The long time limit is also a double-edge sword since in such a long time, thermal equilibrium will have certainly been secured and with it all the effects created by thermal, white noise. There is no way of beating the roulette table, for in the long run, the odds are with the house. As with all of LIGO's inventions to avoid the inevitable consequences of flaws in its measurements, you can beat first principles.
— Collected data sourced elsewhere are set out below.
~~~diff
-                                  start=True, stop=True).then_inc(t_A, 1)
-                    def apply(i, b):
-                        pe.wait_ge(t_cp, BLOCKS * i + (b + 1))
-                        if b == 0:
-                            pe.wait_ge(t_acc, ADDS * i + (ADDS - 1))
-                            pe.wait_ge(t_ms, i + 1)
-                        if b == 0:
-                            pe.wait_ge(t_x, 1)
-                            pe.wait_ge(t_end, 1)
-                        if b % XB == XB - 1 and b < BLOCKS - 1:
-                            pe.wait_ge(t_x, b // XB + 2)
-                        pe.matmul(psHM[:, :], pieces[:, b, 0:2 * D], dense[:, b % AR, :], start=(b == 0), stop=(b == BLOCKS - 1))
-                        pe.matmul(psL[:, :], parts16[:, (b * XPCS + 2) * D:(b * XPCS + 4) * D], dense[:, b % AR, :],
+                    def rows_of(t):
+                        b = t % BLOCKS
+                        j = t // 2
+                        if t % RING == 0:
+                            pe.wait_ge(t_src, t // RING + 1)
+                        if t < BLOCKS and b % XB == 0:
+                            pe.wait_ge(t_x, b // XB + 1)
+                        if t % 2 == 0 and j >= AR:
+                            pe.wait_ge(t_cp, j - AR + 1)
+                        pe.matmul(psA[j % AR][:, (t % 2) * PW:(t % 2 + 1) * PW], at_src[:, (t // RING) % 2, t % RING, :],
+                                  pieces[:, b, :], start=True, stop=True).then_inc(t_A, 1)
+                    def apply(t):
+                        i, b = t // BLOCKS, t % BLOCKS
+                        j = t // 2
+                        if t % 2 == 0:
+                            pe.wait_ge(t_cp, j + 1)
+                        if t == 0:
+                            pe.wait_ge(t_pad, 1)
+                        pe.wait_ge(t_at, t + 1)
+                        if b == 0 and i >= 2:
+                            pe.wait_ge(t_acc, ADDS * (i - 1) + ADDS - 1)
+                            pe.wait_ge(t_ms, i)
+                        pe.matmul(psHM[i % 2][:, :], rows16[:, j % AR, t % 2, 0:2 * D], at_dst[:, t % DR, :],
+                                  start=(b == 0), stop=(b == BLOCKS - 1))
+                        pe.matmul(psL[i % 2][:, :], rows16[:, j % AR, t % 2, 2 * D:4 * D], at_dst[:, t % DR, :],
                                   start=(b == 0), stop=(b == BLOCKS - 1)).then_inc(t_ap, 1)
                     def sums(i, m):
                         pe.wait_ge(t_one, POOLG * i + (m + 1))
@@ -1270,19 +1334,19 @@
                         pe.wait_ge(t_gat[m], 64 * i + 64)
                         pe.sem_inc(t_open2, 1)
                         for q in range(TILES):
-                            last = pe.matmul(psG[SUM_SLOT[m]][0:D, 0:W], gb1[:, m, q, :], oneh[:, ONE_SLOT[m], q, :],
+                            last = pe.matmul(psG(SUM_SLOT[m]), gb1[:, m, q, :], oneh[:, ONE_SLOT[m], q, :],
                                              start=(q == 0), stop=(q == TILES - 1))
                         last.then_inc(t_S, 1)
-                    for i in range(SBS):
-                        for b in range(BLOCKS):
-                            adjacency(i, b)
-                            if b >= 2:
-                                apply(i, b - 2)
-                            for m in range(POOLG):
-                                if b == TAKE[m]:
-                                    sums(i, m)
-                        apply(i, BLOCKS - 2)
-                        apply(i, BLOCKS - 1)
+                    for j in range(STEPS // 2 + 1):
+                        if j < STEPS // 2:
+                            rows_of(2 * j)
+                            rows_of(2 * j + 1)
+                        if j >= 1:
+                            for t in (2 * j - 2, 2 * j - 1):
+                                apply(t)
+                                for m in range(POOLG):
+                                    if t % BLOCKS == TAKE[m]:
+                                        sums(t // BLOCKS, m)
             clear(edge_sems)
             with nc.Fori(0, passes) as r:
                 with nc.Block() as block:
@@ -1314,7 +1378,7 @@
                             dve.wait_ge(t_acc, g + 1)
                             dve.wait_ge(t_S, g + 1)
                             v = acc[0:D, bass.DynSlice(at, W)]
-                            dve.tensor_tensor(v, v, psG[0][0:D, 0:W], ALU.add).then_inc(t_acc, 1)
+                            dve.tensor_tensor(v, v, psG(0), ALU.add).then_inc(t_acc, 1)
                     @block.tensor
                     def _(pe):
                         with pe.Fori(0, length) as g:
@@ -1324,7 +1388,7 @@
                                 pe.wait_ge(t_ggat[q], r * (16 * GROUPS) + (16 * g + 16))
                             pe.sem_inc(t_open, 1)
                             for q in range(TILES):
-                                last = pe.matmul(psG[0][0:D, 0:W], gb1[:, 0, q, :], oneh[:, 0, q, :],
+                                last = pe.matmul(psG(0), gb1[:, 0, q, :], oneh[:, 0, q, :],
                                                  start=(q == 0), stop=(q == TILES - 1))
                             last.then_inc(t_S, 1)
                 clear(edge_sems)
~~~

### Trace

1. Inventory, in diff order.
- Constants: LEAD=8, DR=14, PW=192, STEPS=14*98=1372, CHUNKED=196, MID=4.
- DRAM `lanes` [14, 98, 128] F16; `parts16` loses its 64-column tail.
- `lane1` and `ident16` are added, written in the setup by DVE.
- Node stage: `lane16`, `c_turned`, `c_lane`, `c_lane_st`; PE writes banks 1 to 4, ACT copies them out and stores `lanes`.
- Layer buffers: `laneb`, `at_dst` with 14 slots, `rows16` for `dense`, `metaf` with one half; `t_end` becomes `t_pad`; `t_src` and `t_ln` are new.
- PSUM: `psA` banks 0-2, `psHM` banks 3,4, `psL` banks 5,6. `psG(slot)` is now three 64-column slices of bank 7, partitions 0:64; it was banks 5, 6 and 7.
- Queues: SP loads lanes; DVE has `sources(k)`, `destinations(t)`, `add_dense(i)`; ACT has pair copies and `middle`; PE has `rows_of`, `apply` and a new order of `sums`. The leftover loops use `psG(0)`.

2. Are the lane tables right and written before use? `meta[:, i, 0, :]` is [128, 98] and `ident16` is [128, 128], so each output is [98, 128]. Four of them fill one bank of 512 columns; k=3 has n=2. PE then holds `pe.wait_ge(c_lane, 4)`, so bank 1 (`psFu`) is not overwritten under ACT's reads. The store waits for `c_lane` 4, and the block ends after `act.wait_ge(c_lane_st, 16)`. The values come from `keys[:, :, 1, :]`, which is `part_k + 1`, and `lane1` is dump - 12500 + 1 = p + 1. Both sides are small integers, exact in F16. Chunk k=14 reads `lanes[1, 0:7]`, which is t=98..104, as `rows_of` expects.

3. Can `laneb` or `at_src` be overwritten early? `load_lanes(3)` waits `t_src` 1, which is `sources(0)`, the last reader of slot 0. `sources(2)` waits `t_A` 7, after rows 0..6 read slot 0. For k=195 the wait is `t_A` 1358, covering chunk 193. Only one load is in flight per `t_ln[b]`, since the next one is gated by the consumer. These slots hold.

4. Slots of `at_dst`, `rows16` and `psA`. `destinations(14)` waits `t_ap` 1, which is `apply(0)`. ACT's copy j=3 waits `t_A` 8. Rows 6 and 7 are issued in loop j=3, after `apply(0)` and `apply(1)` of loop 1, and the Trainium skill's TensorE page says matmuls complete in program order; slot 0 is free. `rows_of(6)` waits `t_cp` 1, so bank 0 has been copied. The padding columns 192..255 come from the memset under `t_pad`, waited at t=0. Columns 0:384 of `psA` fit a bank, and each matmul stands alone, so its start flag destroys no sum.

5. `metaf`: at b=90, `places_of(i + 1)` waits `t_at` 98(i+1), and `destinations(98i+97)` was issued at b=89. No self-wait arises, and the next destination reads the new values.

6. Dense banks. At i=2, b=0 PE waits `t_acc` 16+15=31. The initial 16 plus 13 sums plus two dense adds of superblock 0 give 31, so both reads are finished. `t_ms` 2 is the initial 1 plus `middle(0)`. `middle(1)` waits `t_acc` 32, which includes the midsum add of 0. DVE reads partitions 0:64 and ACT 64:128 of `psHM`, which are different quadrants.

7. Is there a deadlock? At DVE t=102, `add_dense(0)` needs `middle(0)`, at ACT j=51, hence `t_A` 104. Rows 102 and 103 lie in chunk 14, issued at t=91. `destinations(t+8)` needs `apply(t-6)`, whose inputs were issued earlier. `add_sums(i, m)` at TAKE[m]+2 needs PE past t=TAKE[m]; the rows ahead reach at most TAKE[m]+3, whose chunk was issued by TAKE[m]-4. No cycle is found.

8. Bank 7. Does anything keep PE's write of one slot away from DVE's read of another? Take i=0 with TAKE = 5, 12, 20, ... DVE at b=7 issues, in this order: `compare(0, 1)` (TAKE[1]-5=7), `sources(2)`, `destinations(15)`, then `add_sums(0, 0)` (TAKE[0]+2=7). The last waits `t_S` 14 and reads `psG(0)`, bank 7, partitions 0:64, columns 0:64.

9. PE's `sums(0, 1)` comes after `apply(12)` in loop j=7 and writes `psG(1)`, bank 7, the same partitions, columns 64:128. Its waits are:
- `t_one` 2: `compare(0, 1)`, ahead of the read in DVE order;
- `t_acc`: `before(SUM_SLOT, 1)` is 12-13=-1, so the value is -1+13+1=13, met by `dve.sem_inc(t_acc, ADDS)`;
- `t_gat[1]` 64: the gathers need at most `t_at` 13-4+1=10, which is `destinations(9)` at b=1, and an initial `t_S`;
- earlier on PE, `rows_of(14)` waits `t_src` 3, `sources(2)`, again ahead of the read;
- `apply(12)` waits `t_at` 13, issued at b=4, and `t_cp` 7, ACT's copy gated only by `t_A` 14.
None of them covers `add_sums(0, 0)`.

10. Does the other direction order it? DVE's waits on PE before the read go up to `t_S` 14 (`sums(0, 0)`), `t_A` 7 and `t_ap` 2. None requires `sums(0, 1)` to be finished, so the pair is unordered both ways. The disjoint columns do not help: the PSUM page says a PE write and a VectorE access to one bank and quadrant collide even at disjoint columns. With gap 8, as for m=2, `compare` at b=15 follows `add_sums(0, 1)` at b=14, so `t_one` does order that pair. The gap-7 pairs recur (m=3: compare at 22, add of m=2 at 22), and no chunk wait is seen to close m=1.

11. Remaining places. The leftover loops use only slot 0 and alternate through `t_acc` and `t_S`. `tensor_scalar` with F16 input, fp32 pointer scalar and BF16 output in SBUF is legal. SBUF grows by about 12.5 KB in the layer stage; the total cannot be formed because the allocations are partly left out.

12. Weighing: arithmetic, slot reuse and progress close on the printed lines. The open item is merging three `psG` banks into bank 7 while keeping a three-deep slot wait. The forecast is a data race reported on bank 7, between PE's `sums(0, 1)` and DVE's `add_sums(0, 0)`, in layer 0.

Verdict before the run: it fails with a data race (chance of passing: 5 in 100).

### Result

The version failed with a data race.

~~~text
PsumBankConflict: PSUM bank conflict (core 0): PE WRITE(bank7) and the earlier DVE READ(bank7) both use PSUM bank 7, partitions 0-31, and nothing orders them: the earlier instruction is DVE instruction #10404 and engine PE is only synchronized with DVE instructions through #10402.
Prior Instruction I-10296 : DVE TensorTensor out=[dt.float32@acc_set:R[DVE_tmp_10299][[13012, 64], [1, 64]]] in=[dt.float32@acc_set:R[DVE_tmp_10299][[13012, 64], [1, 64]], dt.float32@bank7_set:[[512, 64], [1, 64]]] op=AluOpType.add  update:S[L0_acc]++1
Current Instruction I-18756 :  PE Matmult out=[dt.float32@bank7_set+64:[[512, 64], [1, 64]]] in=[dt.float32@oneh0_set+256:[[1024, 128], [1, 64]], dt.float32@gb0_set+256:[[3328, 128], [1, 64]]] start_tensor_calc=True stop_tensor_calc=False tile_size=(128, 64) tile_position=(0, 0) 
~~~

In "Noise residuals for GW150914 using maximum likelihood and numerical relativity templates," (arXiv: 1903.02401) authors A D Jackson, H Liu, and P Naselsky conclude:
Finally, we wish to stress that the present manuscript should not be regarded as either an endorsement of or a challenge to the interpretation of GW150914 as a BBH merger or any other manifestation of gravitational waves. In our view, the physical interpretation of this event remains open. In this sense, we remain convinced that data must be analyzed and a best common signal determined without a priori biases and preconceptions before theoretical models are invoked. It is a truism that, if gravitational waves are all you look for, gravitational waves are all you will ever find.
Never has a truer word been spoken
They as us to keep in mind
The presence of statistically significant correlations in the Hanford and Livingston residuals is sufficient to eliminate any proposed waveform (e.g., the NR [numerical relativity] template of ) from further consideration. The absence of such residual correlations does not provide any evidence that the proposed waveform is correct.